→ **What to do**
Using the string "xcount" as the key, pull each matching line out of the records below.

Excerpted data Start Marker

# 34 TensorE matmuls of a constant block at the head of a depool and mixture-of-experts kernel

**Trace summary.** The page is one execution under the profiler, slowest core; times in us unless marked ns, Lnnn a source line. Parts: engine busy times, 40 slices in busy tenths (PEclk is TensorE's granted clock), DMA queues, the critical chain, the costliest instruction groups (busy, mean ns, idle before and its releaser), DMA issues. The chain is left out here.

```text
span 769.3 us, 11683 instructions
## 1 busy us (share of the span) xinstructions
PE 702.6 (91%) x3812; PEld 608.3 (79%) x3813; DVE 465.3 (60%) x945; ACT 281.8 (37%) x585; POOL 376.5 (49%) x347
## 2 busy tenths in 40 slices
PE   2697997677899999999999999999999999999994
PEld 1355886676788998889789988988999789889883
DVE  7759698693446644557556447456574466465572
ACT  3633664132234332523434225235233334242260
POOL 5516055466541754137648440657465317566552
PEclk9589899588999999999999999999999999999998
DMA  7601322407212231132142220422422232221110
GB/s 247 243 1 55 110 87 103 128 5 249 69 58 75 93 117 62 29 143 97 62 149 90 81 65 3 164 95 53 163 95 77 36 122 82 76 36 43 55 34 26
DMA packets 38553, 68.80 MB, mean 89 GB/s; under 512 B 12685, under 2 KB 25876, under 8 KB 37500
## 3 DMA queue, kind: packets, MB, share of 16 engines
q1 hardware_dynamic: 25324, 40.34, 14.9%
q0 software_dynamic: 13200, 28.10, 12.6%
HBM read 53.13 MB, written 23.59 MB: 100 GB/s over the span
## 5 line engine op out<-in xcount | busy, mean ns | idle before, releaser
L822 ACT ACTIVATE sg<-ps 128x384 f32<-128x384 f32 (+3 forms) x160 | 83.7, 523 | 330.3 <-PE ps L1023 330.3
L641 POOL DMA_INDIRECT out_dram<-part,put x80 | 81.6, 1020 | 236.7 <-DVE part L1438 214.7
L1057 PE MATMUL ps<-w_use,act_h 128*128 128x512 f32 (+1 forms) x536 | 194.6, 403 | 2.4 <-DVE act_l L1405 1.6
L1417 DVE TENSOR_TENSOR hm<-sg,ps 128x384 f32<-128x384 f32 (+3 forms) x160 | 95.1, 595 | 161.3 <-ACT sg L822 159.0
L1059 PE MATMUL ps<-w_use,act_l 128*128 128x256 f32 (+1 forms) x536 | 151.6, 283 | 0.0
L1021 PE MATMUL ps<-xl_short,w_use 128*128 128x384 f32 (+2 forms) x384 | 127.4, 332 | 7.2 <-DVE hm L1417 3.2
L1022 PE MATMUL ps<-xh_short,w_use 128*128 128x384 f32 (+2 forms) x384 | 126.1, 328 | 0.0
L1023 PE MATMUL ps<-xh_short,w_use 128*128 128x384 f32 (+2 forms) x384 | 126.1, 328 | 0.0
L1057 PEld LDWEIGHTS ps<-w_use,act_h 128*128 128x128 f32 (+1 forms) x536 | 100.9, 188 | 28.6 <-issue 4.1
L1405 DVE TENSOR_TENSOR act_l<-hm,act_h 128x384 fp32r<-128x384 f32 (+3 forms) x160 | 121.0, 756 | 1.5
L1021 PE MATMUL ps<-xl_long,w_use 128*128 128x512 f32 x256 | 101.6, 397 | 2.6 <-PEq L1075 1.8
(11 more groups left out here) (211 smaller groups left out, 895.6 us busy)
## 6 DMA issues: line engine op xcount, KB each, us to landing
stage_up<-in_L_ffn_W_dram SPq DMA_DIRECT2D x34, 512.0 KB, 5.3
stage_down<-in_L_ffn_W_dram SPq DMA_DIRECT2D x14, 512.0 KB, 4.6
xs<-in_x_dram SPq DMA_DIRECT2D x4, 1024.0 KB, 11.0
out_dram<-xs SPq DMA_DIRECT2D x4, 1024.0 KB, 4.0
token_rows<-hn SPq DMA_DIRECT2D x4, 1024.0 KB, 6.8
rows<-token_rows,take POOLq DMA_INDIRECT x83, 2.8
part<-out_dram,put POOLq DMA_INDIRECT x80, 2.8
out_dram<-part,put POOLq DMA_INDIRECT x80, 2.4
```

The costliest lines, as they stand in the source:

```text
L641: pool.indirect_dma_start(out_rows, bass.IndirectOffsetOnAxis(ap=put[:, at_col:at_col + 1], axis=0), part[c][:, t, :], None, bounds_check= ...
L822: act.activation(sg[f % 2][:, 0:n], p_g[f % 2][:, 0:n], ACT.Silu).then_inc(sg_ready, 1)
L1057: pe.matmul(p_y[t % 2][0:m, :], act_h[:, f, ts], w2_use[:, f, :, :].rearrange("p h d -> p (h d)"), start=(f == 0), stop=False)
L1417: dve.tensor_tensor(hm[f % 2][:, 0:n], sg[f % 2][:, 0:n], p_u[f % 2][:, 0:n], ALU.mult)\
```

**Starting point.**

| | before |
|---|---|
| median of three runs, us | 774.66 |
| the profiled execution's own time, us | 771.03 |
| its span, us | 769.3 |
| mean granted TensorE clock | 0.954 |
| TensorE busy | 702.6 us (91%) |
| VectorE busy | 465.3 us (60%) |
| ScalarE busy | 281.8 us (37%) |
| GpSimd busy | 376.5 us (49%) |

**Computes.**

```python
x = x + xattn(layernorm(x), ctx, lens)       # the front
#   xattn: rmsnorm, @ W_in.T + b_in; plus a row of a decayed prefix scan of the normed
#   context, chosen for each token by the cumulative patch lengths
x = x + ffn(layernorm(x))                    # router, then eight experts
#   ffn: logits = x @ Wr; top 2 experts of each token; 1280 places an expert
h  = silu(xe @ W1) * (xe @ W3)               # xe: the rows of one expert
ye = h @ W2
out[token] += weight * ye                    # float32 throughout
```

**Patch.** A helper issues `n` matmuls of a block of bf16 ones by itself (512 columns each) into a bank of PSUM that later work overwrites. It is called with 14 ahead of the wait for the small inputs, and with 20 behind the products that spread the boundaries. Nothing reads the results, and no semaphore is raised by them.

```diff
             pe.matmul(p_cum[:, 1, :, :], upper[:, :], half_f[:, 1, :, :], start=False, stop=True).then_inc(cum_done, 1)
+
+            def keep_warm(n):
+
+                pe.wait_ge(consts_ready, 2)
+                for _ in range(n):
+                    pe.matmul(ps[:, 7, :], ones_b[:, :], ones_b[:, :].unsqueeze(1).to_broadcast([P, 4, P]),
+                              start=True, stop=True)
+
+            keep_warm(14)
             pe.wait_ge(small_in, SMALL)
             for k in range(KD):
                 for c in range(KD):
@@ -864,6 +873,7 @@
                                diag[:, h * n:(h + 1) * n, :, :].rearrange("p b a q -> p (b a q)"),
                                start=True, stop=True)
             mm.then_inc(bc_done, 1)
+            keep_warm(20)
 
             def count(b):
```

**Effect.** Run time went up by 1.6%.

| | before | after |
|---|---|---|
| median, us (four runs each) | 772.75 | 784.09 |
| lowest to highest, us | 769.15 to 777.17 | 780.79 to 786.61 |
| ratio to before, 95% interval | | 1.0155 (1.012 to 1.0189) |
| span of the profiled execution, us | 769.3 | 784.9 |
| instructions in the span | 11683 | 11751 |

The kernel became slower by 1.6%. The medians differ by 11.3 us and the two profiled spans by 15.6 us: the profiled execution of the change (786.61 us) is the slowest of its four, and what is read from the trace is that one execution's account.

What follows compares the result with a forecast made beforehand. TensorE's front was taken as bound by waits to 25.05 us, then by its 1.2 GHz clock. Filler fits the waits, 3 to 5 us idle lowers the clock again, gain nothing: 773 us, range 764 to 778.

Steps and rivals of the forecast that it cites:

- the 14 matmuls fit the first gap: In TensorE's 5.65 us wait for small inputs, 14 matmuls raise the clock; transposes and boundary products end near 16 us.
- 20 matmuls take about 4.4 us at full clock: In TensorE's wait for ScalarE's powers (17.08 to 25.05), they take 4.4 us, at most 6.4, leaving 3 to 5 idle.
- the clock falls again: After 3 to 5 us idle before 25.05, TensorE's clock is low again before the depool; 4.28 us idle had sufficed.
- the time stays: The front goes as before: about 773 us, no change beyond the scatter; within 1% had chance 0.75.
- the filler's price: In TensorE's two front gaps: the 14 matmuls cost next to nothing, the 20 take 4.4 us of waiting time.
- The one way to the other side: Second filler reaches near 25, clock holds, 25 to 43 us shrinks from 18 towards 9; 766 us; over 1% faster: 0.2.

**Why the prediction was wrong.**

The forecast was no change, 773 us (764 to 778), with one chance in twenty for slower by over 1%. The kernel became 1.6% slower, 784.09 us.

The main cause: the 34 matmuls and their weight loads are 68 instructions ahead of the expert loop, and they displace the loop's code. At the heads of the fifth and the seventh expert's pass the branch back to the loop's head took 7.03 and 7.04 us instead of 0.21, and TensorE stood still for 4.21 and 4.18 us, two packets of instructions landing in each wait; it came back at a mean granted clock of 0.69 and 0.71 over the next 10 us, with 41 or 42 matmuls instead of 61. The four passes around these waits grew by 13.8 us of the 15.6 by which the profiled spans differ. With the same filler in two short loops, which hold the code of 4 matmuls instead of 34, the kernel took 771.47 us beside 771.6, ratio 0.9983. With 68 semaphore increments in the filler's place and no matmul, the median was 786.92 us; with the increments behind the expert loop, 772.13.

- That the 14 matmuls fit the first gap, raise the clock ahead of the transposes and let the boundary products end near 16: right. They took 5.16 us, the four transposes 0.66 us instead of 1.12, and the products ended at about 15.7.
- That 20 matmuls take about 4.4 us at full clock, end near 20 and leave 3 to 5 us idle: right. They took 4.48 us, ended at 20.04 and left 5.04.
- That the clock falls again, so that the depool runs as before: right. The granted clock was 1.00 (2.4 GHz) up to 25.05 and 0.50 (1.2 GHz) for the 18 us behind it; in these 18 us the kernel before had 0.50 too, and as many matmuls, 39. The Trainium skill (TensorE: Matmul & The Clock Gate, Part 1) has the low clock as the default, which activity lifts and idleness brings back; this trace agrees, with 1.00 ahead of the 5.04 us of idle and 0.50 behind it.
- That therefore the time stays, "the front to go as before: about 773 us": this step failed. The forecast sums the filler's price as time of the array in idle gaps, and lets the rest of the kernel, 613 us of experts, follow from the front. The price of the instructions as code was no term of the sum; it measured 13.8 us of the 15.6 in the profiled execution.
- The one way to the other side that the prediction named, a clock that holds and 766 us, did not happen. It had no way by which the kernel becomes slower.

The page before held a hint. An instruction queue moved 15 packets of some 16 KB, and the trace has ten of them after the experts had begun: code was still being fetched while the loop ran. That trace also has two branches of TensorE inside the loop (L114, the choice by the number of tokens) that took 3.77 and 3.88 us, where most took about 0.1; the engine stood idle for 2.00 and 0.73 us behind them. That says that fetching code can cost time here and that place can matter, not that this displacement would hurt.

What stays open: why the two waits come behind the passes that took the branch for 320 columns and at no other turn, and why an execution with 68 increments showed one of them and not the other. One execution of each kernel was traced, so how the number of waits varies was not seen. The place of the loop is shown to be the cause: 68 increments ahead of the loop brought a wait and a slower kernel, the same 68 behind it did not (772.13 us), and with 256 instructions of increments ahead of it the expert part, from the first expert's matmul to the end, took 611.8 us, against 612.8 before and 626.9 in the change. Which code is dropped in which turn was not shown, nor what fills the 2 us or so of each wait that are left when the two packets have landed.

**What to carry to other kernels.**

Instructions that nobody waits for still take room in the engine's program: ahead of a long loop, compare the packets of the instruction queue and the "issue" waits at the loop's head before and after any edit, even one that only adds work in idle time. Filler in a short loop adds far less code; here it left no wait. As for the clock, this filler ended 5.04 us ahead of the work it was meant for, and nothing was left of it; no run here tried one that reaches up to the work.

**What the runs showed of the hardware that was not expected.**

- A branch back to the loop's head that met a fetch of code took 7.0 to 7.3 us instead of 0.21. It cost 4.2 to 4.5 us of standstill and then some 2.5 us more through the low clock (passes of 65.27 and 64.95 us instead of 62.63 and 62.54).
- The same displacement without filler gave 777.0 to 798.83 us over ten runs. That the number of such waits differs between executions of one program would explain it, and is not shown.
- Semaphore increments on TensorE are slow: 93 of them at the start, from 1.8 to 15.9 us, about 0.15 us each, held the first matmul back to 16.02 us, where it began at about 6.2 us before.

Excerpted data End Marker

→ **Answer section**
## 5 line engine op out<-in xcount | busy, mean ns | idle before, releaser
## 6 DMA issues: line engine op xcount, KB each, us to landing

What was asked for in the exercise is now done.